Madem okulların açılışının yani yeni bir eğitim yolculuğunun arifesindeyiz o vakit başlayalım, başlangıç denen hikmetin hayatlardaki hayatiliğine dair yazmaya! “Yolun en uzun kısmı olan ilk adımı atabilen, bin yol yürüyebilir.”
Evet, çünkü her şey ve her yol ilk adımla başlar. Sonrasında zor görünen ne varsa o ilk adımın sabrıyla aşılır. O ilk adım olmadan zirveye varılmaz. İçinde sonsuz ihtimaller saklayan her başlangıç, hayalin ete kemiğe bürünüp gerçeğin zirvelerine açılan bir kapıdır. Bu kapıdan geçip, yola çıkan elbet yolunu da inşa eder.

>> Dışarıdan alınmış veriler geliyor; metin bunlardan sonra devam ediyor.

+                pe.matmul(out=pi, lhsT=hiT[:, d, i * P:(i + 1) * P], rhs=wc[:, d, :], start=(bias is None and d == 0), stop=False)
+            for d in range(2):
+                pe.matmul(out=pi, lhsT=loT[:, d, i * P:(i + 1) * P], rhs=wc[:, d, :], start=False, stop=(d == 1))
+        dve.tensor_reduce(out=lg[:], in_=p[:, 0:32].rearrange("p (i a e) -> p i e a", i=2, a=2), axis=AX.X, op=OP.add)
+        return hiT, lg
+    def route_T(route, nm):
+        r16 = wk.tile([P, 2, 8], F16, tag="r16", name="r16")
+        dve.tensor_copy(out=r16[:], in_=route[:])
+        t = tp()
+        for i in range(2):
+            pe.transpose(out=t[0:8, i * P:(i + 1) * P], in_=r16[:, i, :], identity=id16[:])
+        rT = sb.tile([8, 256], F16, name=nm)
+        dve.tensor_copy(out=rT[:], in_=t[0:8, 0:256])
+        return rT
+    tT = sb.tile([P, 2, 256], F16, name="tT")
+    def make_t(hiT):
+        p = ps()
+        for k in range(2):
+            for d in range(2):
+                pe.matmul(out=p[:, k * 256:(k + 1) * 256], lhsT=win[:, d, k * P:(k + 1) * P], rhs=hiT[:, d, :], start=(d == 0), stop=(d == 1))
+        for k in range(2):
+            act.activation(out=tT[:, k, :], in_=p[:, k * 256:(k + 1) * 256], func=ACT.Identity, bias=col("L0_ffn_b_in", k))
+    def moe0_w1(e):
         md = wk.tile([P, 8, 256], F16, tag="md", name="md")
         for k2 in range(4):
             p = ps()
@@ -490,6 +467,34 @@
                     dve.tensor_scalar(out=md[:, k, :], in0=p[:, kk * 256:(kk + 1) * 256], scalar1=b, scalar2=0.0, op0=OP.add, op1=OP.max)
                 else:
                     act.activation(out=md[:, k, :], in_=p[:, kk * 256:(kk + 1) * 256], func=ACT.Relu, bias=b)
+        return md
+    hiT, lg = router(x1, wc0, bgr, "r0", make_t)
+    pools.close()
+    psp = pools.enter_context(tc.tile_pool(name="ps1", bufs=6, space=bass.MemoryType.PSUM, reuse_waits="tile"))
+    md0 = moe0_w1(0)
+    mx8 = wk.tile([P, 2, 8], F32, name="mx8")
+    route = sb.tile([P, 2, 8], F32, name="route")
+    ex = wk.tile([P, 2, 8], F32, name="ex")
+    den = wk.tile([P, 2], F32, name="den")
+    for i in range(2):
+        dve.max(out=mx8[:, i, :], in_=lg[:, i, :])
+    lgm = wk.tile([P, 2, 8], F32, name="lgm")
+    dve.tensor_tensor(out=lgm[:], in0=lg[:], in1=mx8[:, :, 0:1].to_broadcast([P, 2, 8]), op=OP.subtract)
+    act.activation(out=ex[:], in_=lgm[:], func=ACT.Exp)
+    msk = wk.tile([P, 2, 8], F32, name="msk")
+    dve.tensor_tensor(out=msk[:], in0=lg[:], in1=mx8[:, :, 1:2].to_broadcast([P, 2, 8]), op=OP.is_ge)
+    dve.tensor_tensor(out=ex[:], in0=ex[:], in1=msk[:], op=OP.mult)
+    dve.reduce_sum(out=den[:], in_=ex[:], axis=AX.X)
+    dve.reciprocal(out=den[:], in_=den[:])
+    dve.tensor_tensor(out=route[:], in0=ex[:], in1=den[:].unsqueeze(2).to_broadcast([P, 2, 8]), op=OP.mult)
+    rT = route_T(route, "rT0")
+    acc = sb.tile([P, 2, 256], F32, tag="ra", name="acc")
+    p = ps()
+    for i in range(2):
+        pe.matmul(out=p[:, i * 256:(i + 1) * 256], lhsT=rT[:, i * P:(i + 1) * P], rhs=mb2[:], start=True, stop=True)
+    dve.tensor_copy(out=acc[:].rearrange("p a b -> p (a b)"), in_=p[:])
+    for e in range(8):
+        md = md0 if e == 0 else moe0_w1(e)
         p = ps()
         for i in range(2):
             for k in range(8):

Evet, her şey bir başlangıçla anlam bulur. Her şey bir başlangıçla doğar. Toprağa düşen küçücük bir tohumun filizlenmesi, büyük bir ormanın kaderini taşır. Bir damlanın okyanusa karışması, bir yolcunun ilk adımı, bir kitabın ilk cümlesi, bir öğrencinin ilk günü, bir öğretmenin ilk dersi… Başlangıç, küçücük bir kıvılcım gibi görünse de sonunda bir çağ yangınına dönüşür.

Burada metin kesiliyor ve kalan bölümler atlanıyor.